The 12 analyzed papyrus fragments are part of the University of Copenhagen’s Papyrus Carlsberg Collection. The documents originated in Tebtunis, the only large-scale institutional library known to have survived from ancient Egyptian times, per the university statement. According to the University of California, Berkley, which holds a large collection of Tebtunis papyri, many of the ancient texts were excavated from Egypt’s Fayum basin in the early 20th century.

Lead author Thomas Christiansen, an Egyptologist at the University of Copenhagen, notes that the fragments were likely created by temple priests. Because ancient Egyptians would have required a significant amount of complex knowledge to craft their inks, Christiansen and his colleagues argue that ink manufacturing probably took place in separate, specialized workshops.

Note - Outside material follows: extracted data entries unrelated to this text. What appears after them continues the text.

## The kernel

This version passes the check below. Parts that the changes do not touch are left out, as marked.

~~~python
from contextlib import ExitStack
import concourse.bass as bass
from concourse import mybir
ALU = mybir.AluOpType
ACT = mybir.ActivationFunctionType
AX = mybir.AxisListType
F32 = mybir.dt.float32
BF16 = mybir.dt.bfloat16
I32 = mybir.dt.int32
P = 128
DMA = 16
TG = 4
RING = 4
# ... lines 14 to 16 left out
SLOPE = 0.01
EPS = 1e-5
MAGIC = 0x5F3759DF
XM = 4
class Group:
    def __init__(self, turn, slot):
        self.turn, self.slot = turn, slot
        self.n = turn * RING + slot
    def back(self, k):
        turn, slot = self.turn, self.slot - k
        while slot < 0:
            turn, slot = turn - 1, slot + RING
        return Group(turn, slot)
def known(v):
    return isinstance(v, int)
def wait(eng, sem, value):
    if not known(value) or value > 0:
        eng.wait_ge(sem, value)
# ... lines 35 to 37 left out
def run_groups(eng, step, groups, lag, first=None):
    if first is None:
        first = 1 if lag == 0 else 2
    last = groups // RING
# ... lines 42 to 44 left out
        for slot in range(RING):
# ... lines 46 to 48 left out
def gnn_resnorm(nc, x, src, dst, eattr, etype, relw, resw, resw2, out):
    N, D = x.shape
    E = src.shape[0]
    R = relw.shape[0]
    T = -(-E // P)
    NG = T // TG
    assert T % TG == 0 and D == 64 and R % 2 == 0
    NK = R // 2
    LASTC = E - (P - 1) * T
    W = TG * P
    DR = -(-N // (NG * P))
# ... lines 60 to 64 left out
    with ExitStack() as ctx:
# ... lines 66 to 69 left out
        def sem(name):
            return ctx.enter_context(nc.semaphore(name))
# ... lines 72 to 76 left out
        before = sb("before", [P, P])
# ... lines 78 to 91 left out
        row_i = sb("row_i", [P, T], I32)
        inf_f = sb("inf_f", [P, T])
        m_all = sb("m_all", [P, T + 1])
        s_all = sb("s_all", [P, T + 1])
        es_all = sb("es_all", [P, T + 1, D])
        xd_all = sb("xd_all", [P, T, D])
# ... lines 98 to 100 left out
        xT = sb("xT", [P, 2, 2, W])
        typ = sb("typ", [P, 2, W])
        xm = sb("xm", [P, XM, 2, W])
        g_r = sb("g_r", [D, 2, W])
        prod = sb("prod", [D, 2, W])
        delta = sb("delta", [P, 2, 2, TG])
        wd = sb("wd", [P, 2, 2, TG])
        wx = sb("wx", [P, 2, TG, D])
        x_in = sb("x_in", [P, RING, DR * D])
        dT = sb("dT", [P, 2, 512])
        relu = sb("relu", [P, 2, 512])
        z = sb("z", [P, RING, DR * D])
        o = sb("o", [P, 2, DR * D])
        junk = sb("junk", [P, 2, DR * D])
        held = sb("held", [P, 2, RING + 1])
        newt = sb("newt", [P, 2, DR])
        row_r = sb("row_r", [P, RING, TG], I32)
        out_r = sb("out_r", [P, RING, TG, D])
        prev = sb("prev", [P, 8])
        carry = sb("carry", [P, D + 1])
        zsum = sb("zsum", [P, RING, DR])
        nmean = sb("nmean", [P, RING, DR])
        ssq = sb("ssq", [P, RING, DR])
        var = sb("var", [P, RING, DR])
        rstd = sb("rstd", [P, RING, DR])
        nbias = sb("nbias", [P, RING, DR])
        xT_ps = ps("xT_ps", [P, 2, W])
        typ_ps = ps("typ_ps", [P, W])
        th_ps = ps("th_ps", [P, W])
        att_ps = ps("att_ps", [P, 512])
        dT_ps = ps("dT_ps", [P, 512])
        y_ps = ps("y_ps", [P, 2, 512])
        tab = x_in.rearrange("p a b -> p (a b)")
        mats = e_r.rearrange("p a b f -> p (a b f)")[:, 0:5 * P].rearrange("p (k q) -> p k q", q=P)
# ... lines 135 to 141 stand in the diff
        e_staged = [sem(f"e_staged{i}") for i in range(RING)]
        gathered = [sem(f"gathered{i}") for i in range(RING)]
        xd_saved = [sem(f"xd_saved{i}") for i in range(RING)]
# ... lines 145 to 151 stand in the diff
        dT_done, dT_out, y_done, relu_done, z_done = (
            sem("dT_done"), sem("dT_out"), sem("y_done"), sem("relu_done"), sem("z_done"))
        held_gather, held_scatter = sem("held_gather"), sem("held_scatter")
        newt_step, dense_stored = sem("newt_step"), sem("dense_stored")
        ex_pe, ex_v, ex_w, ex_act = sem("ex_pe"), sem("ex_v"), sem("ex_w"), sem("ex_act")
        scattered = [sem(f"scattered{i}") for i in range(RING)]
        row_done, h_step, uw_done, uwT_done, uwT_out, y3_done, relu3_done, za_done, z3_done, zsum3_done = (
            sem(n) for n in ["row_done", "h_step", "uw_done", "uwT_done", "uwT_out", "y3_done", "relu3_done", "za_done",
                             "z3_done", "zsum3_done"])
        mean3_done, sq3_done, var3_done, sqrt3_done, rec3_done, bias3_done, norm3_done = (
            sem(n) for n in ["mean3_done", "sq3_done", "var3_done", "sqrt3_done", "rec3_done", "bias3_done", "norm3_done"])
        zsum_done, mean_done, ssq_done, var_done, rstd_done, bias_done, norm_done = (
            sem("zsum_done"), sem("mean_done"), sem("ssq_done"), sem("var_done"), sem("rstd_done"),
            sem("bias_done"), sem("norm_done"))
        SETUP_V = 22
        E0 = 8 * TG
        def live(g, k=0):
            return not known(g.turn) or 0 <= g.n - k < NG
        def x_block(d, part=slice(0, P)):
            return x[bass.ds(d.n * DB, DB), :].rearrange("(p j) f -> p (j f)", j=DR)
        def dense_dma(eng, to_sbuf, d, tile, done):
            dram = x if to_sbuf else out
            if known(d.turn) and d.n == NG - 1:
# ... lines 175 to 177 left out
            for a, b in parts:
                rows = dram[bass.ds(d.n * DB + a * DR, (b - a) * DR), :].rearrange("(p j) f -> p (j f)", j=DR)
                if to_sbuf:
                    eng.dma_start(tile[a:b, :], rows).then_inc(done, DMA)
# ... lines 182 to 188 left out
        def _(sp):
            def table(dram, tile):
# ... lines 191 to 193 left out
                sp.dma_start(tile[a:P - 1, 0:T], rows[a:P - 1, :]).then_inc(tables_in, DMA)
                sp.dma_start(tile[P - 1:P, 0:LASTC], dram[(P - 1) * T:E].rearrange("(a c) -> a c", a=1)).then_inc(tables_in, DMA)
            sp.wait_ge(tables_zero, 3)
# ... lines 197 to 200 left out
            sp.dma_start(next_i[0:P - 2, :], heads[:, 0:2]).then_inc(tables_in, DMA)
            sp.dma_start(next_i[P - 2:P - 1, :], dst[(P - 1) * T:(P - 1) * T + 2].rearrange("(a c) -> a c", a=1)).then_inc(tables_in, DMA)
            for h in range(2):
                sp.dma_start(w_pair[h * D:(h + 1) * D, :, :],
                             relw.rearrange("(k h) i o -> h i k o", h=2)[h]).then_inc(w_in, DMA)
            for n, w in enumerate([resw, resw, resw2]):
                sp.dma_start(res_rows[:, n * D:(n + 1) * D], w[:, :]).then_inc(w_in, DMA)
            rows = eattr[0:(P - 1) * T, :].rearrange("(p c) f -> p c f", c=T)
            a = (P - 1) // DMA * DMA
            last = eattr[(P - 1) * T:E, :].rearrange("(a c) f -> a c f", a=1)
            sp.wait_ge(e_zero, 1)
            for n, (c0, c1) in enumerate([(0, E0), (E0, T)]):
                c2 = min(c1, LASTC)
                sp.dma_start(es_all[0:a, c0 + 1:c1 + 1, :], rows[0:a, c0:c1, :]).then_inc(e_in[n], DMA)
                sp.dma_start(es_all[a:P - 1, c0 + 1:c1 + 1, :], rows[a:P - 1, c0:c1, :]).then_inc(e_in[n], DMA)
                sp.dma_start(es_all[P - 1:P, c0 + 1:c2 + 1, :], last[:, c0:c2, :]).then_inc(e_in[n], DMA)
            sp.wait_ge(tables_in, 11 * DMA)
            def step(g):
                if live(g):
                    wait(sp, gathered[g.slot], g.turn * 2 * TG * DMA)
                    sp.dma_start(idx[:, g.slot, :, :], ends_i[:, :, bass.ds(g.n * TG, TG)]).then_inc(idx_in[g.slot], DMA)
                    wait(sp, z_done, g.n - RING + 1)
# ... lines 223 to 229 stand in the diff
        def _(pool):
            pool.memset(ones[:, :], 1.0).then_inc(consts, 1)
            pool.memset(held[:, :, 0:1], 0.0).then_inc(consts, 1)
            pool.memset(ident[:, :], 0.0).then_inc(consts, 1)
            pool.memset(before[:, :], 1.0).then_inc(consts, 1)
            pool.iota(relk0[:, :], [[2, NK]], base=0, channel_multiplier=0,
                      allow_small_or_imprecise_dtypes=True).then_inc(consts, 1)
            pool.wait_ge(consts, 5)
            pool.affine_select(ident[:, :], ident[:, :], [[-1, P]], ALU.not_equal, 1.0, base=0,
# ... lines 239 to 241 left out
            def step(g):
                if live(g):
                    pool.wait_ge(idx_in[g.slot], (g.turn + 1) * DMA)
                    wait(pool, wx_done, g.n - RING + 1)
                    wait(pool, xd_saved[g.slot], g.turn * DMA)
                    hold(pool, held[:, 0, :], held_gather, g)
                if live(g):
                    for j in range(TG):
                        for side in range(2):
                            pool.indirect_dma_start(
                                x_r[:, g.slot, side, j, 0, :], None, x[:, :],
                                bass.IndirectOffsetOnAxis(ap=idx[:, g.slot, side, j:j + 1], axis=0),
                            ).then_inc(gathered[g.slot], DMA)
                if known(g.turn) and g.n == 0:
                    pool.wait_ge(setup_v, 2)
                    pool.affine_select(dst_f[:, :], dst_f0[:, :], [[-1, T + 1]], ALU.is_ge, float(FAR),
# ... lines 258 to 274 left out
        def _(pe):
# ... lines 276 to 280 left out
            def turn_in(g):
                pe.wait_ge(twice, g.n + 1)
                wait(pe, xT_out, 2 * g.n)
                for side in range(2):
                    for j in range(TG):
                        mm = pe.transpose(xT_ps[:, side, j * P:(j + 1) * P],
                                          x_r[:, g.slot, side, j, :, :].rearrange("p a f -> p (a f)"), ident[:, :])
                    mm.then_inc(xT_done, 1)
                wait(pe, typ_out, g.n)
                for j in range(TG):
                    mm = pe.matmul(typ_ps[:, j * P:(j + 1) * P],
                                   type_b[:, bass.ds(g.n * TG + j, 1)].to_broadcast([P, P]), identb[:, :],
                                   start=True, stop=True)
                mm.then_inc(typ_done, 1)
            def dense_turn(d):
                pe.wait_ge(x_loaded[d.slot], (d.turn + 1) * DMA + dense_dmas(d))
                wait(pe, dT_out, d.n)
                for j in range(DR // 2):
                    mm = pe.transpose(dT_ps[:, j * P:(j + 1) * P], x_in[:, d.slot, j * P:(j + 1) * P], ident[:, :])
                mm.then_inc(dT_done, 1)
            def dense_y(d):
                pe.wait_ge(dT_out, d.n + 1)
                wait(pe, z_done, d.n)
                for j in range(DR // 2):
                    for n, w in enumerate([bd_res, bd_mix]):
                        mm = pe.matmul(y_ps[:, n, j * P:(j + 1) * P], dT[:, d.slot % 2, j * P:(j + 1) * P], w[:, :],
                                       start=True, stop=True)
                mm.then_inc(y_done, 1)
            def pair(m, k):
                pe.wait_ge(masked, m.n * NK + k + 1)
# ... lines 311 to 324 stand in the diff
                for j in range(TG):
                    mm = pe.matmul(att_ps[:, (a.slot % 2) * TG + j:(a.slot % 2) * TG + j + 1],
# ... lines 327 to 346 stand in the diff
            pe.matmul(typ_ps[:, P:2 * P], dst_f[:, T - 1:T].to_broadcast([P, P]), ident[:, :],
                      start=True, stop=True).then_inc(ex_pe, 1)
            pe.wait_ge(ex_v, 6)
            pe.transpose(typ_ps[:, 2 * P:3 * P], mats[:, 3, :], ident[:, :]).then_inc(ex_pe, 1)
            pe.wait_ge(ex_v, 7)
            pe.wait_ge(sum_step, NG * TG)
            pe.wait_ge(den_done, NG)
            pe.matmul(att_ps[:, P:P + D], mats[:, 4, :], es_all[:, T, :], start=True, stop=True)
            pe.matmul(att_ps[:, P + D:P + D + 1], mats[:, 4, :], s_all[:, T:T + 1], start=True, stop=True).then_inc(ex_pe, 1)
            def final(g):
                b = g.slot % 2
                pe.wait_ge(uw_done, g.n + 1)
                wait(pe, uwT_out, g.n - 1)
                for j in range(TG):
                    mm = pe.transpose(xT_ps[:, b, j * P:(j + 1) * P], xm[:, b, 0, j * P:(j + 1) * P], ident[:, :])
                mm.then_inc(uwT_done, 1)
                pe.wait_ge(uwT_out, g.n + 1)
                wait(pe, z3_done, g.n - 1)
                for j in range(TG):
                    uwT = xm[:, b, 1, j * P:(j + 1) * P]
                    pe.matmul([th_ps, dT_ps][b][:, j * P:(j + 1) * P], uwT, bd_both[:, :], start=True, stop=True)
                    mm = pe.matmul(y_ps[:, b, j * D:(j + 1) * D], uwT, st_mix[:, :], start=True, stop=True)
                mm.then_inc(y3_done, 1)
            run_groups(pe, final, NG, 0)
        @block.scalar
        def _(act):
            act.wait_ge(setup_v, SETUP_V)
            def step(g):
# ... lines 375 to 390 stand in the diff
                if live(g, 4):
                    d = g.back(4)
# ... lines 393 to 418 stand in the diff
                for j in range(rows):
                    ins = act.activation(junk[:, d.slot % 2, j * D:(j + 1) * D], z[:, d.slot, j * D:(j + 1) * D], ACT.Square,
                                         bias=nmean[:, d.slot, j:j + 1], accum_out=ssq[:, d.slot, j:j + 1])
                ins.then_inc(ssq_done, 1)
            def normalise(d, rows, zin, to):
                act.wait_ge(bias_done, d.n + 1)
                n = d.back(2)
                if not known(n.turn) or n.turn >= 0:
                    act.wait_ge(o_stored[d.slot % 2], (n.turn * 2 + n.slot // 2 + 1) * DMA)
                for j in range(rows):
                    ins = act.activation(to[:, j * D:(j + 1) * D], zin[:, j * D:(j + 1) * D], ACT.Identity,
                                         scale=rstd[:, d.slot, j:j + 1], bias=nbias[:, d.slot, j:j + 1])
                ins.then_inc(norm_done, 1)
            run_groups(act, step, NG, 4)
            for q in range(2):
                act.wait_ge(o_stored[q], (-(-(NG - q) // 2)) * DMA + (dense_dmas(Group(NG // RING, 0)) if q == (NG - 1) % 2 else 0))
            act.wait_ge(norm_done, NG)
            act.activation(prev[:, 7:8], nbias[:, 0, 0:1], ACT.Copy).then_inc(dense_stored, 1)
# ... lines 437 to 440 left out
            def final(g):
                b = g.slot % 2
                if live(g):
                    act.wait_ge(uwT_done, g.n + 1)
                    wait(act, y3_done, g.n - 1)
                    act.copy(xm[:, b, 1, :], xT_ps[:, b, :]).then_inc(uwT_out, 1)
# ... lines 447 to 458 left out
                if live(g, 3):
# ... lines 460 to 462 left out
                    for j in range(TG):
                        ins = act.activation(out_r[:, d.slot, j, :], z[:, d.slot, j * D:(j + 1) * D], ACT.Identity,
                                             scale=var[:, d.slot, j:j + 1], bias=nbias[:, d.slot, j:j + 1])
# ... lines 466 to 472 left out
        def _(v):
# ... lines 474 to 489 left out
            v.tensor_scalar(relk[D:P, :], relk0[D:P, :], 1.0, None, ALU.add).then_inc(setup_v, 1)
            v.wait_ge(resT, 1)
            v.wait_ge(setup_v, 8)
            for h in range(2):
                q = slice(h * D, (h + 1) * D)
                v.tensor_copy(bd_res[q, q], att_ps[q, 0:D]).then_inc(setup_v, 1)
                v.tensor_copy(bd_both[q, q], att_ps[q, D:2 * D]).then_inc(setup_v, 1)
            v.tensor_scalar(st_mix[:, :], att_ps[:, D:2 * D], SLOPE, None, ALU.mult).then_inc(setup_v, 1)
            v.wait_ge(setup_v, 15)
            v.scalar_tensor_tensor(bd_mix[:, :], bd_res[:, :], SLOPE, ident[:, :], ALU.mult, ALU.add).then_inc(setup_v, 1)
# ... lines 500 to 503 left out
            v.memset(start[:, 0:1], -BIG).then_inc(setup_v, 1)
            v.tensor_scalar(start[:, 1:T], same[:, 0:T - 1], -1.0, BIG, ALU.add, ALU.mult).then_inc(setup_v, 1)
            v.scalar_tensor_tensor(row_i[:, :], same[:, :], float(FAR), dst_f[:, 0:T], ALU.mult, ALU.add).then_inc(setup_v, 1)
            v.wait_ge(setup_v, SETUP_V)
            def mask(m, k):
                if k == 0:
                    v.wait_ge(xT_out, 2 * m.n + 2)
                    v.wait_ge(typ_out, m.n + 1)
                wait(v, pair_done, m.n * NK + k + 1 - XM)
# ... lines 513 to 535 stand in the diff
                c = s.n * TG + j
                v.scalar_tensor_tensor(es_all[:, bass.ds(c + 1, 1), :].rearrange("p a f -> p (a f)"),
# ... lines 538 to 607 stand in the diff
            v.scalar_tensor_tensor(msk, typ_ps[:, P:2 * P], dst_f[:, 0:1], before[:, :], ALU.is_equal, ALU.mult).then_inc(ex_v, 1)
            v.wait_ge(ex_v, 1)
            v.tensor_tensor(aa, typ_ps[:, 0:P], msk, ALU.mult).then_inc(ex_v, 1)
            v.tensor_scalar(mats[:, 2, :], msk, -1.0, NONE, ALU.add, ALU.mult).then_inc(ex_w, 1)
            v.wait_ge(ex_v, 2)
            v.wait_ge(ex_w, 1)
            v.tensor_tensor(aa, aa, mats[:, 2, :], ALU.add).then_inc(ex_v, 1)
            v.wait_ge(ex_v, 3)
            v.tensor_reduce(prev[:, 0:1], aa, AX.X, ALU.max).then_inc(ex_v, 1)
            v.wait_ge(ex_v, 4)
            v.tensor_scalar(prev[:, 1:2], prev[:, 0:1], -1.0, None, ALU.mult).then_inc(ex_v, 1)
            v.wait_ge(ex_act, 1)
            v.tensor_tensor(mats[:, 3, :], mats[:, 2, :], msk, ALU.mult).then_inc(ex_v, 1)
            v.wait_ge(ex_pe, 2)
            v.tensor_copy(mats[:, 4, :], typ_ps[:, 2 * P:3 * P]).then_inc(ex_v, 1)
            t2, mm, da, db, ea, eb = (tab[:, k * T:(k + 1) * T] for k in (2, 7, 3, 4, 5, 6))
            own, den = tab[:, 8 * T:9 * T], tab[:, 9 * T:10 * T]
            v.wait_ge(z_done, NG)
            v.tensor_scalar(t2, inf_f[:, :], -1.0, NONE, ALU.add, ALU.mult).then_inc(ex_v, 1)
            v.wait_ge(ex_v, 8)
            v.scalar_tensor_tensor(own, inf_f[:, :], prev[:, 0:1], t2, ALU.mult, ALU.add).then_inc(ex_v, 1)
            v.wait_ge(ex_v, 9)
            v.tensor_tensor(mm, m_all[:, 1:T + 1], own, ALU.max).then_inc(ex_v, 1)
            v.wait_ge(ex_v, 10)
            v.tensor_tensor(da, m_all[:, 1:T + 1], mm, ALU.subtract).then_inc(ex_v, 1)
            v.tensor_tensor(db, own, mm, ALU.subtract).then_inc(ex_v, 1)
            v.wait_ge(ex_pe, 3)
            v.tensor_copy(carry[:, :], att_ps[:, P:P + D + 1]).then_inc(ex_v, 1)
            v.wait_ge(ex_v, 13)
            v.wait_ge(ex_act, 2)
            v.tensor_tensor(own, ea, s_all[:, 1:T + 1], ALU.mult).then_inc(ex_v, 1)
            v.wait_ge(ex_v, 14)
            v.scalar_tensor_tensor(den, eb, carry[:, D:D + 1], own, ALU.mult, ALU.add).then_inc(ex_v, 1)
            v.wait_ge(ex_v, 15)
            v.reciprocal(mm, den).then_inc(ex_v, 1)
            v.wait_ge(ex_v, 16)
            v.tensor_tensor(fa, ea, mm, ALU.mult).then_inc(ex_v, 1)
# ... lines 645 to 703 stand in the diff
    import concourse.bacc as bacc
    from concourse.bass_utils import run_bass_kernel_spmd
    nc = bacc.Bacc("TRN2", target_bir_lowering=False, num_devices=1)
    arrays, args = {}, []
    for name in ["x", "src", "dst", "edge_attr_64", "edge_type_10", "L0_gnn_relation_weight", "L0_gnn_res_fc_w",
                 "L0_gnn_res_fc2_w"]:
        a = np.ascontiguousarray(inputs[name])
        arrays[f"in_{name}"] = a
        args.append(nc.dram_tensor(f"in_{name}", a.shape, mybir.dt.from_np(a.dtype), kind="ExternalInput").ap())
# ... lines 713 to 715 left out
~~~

Left, a small bit of yellowed papyrus with rough edges; right, two close-up bright green, blue and red images; blue (lead) outlines red droplets (iron)
A papyrus fragment of a long astrological treatise from the Tebtunis temple library (left) and X-ray fluorescence maps showing the distribution of iron (red) and lead (blue) in the red letters that write out the ancient Egyptian word for "star" (right) ESRF / The Papyrus Carlsberg Collection

“Judging from the amount of raw materials needed to supply a temple library as the one in Tebtunis, we propose that the priests must have acquired them or overseen their production at specialized workshops, much like the Master Painters from the Renaissance,” says Christiansen in the university statement.

Christiansen and Cotte previously led University of Copenhagen researchers in a similar study that detected copper in black ink found on ancient papyri. The 2017 paper marked the first time the metal was identified as a “literal common element” in ancient Egyptian ink, as Kastalia Medrano reported for Newsweek at the time.

For the earlier study, the researchers analyzed papyrus fragments, also from the Papyrus Carlsberg Collection, that spanned about 300 years but bore significant similarities in chemical makeup. Those similarities across time and geography suggest “that the ancient Egyptians used the same technology for ink production throughout Egypt from roughly 200 B.C. to 100 A.D.,” Christiansen noted in a 2017 statement.

The team behind the new paper hopes to continue studying the molecular composition of pigments, as well as further investigate the innovative techniques that ancient Egyptians devised.

As Cotte says in the ESRF statement, “By applying 21st-century, state-of-the-art technology to reveal the hidden secrets of ancient ink technology, we are contributing to the unveiling [of] the origin of writing practices.”